昭和16年(1941).7.28〔17歳(満15〜16歳)がケンカで刺傷〕
東京市麹町区の路上で夜10時過ぎ、少年(17)が少年(18)とケンカして胸を刺して重傷を負わせて逃走した。
昭和16年(1941).8.3〔少年が偽刑事詐欺〕
東京市渋谷区の東横百貨店で、16〜17歳の学生服の少年が、少年(15)に「刑事の父親を手伝って犯人を捜している」と住所と貯金額を訊き出し、翌日、世田谷区の自宅にやってきて、郵便局で貯金82円を引き出させて取り調べると詐取して逃走した。この年の銀行員大卒初任給75円。
昭和16年(1941).8.22〔通り魔が姉妹襲う〕※参考
東京市世田谷区の路上で夜10時過ぎ、20歳前後の男が、映画から帰宅中のタイピスト(25)と妹(20)の胸を刺して傷害を負わせた。
昭和16年(1941).8.24〔17歳(満15〜16歳)がデパートで飛び降り自殺〕
東京市豊島区巣鴨の白木屋百貨店で、見習い工(17)が5階から飛び降りて重体となった。
昭和16年(1941).8.26〔中2(満13〜14歳)が空気銃で無差別に撃つ〕
東京市渋谷区道玄坂で、中学2年生(15)が通行中の博士夫人(41)と娘(17)を空気銃で撃って、腕と額に傷害を負わせて逮捕された。オモチャ屋の次男で、店の2階から通行人を無差別に何人も撃っていた。警察署で説教されただけで、その日のうちに家に帰された。
昭和16年(1941).9.13〔少年が路上強盗〕
東京市板橋区の路上で夜11時前、15〜16歳の学生服の少年が、主婦(42)に「金を出せ」と脅したが、悲鳴を上げると顔を殴って逃走した。
昭和16年(1941).9.15〔17歳(満15〜16歳)がケンカで刺傷〕
東京市目黒区のミルクホールで、少年(17)と大工(18)とケンカして、匕首で腹を刺して1週間の傷害を負わせて逃走、すぐに逮捕された。靴屋の長男。
昭和16年(1941).9.21〔15歳(満13〜14歳)ら2人が路上強盗〕
東京市渋谷区の路上で夜8時、少年(15)と男(21)の2人組が、中学2年生(15)の顔を殴って50銭と腕時計を強奪して逃走、9.26に逮捕された。深川区の司法少年事業服業治産会から脱走していた。
昭和16年(1941).9.21〔少年が偽刑事詐欺〕
東京市上野駅前の路上で、15〜16歳の少年が、中学生2人に「刑事の父親に君たちを取り調べるから連れてこいと言われた」と4円20銭入りのサイフを詐取して逃走した。
昭和16年(1941).10.3〔19歳(満17〜18歳)ら20人以上が祭で乱闘、1人刺殺〕
神奈川県相模原町の神社で夜9時、少年(19)ら20人以上が祭で足を踏んだことから大乱闘となり、工員(25)が男(21)を刺殺、全員逮捕された。

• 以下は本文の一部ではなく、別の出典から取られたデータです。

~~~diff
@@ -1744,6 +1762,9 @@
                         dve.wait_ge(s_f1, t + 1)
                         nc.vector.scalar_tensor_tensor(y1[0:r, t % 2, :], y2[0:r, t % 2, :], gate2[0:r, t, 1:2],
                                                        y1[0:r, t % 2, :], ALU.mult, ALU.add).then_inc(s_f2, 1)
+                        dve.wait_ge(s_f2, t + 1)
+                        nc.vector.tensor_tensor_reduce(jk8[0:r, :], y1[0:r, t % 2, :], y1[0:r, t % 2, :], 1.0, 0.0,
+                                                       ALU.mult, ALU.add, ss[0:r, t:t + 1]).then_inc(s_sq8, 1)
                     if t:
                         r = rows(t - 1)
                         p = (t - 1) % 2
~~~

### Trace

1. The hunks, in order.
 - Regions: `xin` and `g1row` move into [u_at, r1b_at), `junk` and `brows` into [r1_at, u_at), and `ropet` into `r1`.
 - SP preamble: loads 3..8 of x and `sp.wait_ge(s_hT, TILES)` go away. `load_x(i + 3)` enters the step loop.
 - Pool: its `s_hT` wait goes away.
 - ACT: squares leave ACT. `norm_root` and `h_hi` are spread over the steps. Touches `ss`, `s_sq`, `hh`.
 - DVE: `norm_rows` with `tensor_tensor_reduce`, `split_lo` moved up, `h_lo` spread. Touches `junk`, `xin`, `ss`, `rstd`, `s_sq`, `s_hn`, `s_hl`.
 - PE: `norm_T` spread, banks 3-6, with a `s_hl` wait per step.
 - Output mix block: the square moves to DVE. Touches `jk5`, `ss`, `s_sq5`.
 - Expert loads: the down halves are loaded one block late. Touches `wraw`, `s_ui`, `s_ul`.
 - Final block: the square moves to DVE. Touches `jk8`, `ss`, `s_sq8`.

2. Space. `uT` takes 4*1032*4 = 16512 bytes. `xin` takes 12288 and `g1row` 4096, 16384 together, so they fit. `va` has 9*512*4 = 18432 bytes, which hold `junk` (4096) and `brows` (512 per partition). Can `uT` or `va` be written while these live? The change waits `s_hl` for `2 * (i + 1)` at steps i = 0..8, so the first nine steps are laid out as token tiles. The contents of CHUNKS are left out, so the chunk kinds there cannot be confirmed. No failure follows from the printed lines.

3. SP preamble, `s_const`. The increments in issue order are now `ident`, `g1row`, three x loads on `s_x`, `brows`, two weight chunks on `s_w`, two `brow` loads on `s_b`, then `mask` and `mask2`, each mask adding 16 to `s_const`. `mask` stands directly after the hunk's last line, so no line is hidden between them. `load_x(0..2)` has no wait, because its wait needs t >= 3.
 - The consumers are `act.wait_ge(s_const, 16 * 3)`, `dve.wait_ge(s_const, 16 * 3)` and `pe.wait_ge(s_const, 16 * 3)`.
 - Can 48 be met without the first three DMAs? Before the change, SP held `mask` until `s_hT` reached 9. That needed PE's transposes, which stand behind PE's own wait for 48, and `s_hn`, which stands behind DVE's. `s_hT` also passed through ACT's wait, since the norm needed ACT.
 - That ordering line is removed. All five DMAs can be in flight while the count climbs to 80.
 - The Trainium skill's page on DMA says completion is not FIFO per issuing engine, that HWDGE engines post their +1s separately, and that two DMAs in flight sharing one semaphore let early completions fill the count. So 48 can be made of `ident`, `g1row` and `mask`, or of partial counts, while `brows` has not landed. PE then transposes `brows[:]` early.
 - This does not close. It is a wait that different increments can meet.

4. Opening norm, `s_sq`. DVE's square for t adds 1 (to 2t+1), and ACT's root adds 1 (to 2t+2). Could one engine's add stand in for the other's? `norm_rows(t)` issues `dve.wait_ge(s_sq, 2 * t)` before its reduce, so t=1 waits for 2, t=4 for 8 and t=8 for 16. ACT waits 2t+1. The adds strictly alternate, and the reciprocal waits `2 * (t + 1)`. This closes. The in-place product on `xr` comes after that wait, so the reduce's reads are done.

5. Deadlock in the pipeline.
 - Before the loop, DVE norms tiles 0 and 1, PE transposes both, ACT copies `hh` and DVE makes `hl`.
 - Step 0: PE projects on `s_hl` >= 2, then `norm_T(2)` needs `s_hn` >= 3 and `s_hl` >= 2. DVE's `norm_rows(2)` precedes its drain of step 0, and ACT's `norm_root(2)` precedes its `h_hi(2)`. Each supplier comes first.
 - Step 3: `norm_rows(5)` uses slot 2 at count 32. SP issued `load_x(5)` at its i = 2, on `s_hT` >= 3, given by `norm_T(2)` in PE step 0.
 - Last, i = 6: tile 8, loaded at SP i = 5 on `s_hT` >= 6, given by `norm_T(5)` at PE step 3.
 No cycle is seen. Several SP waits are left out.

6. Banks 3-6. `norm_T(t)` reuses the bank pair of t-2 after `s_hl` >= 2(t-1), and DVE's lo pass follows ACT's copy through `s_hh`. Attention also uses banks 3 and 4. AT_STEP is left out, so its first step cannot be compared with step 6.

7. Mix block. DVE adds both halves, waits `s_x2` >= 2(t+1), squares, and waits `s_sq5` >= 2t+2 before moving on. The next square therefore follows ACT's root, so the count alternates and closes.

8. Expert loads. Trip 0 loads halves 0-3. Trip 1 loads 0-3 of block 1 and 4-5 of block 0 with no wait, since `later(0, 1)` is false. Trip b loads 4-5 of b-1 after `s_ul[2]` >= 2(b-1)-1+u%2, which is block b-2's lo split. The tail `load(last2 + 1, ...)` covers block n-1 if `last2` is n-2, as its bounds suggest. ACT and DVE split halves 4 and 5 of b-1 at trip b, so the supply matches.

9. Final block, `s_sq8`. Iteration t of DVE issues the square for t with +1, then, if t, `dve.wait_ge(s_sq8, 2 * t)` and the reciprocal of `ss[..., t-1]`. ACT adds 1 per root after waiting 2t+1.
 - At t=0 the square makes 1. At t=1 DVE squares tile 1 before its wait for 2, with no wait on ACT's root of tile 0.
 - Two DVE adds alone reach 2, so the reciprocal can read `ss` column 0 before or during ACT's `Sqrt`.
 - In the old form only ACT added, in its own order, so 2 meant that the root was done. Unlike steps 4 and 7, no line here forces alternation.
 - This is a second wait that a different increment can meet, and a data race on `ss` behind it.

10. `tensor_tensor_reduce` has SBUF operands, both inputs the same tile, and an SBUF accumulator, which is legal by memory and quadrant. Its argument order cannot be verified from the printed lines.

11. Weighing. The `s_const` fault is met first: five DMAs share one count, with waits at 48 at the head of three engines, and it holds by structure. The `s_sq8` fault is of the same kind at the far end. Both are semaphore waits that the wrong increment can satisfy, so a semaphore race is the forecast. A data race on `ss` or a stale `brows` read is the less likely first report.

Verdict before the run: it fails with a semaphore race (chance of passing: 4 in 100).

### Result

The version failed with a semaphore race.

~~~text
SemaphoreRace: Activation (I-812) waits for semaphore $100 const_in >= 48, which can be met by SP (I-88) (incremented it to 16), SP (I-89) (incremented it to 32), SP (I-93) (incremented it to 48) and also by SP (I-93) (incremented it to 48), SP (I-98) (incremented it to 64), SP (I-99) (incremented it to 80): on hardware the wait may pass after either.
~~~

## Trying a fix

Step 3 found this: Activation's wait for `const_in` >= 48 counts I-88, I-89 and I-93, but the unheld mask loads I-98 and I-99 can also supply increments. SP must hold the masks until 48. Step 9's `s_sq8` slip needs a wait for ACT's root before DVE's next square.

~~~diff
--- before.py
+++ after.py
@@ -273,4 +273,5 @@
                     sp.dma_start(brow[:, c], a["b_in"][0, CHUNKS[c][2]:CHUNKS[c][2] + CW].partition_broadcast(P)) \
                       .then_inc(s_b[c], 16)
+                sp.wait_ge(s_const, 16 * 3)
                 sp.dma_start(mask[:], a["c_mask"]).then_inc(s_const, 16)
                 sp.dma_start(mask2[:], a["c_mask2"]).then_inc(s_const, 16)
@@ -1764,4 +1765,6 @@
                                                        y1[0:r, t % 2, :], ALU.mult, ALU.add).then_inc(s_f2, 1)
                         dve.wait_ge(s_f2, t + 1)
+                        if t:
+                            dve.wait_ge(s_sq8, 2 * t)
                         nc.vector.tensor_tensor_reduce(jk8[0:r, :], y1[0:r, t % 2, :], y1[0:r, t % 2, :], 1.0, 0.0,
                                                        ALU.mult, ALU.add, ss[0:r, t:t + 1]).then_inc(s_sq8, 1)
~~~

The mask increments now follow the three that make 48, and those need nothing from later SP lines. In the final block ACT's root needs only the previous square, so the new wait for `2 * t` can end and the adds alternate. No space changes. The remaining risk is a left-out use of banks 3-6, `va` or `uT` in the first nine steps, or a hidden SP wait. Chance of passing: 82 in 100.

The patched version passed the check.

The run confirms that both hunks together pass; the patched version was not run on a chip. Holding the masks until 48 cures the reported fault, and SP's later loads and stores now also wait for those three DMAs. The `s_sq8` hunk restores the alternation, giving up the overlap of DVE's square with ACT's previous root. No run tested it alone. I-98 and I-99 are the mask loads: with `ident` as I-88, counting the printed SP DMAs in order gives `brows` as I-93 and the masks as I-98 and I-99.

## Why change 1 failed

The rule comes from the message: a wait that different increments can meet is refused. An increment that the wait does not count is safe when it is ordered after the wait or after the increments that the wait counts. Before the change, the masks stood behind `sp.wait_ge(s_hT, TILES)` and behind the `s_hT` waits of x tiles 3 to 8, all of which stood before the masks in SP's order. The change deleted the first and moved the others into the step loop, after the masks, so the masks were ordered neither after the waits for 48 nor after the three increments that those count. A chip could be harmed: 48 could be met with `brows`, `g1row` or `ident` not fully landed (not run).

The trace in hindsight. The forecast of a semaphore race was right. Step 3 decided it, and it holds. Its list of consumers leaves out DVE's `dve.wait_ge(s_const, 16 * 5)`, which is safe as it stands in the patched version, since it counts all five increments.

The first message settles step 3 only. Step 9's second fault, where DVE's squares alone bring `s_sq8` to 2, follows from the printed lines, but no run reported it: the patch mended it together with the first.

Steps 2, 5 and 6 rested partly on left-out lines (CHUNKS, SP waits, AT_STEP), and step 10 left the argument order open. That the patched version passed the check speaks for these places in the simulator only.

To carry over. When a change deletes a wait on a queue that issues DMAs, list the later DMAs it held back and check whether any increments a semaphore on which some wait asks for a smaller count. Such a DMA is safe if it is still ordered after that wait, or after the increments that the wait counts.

昭和16年(1941).10.6〔子供達が電車に投石〕
京都府京都市で、子供達が電車に投石して、乗客の教師(32)の頭に1週間のケガを負わせた。
昭和16年(1941).10.10〔20歳(満18〜19歳)がケンカで同僚刺殺〕
東京市城東区の飲食店で深夜0時、店員(20)が、同僚(20)を刺殺、逮捕された。詰まらないことでケンカして、調理場の包丁で大腿部を刺したもの。
昭和16年(1941).10.10〔20歳(満18〜19歳)日向の殺人鬼3人殺害〕
宮崎県児湯郡都農町で、鍛冶職人(20)が強盗に入り、寝ていた主人を殺害し長男(19)に重傷を負わせて現金60円と通帳を盗って逃走、23日には同じ町内の農家に押し入り、寝ていた夫婦をクワで殴り殺し現金50円と通帳を盗って逃走、11.6に長崎で逮捕された。勤め先の金を使い込み、バレないように穴埋めしようと、故郷で強盗を働いたもの。この年の銀行員大卒初任給75円。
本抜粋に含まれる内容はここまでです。